What causes skin hyperpigmentation?
Skin hyperpigmentation is caused when the melanin levels in the skin increase, creating brown spots or patches and areas of discoloration, often on the face and areas frequently exposed to the sun. The best-known causes are:
Sun damage.One of the most common forms of hyperpigmentation is damage caused by UVA/UVB rays, which can result in a tan, freckles, and sun spots. Wearing sunscreen everyday (yes, even when it's cloudy and during winter) will stop harmful rays form reaching your skin.
"Make sure your sunscreen offers broad-spectrum cover against UVA and UVB," explained Rachel McAdam, scientific communications and education manager for skincare brand La Roche-Posay. "By consistently protecting skin against the sun, brown marks may begin to fade."
Melasma.This is more specific than sun damage, and is caused by hormonal changes, including those from pregnancy, the oral contraceptive pill, and hormone replacement therapy (HRT) after menopause.
"Melasma or chloasma is partly due to a person's skin type, with a big component due to UVA and hormones, made worse with many oral contraceptives and pregnancy," said dermatologist Dr. John Sullivan. "Where melasma mainly affects the face [cheeks, nose, forehead and upper lip], the HRT-related one can be more the forearms or chest."
Acne.Unfortunately, if you have suffered from acne, you might also suffer from post-inflammatory hyperpigmentation. Occurring in areas where you've had breakouts, this skin discoloration is a side effect of the skin's healing process.
What are some hyperpigmentation treatments?
Look for products containing vitamin C in levels above 25 percent and vitamin A in the form of retinol (in varying percentages). Ideally, you would use a vitamin C serum during the day (followed by sunscreen) and a retinol product at night. However, if you are pregnant, you are advised not to use any form of vitamin A and to check with your doctor first.
Chemical exfoliation using alpha hydroxy acids (such as lactic acid and glycolic acid) are also good to use to gently remove the top dead layers of skin and increase cell turnover.
In-salon options performed by a trained professional can also help treat hyperpigmentation.
"The best candidate for any sort of pigmentation treatment is someone with fair skin, as there's less chance of post-inflammatory hyperpigmentation (PIH)," said Natalie Abouchar, registered nurse and founder of the Privée Clinic in Sydney, Australia. "Darker skin types can still be treated, however the treatment they choose will need to be adjusted to suit their skin type."
Intense Pulsed Light (IPL).IPL uses broad-spectrum light to break down melanin pockets within the skin into smaller pieces, which are then removed by the body's natural lymphatic draining.

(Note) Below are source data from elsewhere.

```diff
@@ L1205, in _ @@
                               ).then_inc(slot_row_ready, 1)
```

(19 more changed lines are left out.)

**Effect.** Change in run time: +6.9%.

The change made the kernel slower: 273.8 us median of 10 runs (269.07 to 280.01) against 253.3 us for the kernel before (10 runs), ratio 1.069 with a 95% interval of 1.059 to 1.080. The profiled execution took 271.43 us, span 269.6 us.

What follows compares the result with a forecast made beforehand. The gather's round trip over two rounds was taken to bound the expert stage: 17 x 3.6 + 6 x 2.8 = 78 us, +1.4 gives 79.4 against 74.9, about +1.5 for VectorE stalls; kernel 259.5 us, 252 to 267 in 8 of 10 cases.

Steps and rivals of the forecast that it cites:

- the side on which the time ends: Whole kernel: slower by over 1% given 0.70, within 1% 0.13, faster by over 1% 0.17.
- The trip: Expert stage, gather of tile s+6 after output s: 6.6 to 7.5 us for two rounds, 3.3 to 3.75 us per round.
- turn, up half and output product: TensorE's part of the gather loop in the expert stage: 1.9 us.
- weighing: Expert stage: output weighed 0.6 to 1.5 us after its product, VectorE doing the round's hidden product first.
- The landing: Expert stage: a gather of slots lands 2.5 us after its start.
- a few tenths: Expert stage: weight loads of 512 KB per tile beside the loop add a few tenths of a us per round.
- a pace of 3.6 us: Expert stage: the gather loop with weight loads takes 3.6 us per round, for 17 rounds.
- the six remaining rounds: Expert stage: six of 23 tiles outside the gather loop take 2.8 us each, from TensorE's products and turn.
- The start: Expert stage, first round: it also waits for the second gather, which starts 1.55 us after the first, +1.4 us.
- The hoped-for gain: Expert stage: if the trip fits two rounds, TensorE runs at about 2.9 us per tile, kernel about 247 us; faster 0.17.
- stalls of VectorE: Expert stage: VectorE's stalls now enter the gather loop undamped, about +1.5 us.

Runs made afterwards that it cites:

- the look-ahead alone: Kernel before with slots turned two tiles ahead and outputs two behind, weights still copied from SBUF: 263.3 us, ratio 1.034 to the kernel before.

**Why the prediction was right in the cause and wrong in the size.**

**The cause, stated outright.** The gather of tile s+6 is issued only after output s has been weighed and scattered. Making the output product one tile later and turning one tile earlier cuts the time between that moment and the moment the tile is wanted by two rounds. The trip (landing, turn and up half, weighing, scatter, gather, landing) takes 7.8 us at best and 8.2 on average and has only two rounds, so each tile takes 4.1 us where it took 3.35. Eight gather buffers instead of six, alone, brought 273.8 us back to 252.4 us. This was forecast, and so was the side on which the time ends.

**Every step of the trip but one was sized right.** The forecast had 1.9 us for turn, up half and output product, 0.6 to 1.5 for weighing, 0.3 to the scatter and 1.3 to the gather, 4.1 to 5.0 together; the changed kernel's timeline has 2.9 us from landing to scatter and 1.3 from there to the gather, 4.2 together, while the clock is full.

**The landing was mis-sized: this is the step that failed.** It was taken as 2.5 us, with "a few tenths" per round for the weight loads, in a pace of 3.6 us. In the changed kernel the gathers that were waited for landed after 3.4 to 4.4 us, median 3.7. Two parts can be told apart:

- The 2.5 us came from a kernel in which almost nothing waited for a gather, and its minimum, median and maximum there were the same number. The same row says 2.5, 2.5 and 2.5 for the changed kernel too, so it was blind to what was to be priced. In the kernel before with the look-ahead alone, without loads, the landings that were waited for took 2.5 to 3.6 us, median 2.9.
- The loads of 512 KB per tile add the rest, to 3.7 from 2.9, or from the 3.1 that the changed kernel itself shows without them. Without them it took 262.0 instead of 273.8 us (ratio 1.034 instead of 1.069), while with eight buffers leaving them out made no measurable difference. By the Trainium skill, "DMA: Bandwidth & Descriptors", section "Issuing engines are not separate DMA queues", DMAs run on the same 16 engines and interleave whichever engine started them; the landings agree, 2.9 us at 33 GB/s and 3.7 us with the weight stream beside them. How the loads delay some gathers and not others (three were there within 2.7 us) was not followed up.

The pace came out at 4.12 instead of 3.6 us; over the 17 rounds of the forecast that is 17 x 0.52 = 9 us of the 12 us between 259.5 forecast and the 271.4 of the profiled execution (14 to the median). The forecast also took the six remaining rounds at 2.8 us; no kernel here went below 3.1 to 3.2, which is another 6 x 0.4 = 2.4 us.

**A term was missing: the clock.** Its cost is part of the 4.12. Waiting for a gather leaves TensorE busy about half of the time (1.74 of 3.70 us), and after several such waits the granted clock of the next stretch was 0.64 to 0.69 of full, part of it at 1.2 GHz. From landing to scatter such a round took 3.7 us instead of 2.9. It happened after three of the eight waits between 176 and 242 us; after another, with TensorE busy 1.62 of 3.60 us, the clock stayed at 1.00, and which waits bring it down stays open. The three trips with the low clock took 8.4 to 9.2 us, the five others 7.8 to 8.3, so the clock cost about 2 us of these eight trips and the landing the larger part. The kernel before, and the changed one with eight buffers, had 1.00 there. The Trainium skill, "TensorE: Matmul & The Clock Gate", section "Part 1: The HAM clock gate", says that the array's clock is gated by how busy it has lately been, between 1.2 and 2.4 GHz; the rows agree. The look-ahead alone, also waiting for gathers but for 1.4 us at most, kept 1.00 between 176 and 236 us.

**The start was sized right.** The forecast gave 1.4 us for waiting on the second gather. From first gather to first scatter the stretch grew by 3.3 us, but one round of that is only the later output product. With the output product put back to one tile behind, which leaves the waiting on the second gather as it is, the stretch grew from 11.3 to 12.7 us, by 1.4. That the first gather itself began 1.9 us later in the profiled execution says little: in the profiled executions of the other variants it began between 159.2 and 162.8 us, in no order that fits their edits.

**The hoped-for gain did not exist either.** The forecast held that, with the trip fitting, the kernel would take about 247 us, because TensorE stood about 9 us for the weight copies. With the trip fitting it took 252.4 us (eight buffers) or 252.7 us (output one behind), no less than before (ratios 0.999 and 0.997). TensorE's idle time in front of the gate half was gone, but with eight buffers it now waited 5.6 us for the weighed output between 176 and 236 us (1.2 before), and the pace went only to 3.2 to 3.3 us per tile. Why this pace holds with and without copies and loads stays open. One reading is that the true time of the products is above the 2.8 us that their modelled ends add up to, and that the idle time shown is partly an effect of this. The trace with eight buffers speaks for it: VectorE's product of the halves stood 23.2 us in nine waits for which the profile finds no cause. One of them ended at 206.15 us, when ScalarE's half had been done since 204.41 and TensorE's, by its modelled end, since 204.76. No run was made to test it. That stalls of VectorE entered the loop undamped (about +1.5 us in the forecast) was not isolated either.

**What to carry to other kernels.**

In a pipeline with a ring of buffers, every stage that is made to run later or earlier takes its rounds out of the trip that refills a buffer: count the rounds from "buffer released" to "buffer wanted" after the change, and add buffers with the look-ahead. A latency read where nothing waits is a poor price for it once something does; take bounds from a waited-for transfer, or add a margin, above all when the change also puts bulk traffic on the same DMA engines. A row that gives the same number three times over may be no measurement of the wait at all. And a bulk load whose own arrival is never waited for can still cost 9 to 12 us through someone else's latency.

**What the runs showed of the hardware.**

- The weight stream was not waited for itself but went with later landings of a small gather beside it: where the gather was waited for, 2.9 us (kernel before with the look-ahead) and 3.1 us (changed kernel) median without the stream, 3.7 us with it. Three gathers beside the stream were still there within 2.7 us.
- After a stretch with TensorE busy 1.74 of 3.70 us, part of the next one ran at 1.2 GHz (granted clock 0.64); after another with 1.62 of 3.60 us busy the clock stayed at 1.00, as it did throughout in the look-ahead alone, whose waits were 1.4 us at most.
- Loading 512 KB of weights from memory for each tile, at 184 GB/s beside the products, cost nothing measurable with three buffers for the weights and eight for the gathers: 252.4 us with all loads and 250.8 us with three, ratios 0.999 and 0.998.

Chemical peels.Cosmelan is a specific type of chemical peel that targets all types of brown patches and skin discolorations, including melasma, explained Natalie. It works by decreasing the skin's melanin production by inhibiting the enzyme tyrosinase (responsible for creating melanin) within the body. A mask is applied to the skin, which is left on for a period of time, and then washed off. Afterwards, clients will notice significant skin peeling, redness, sensitivity, and mild swelling, which can last up to five days after treatment.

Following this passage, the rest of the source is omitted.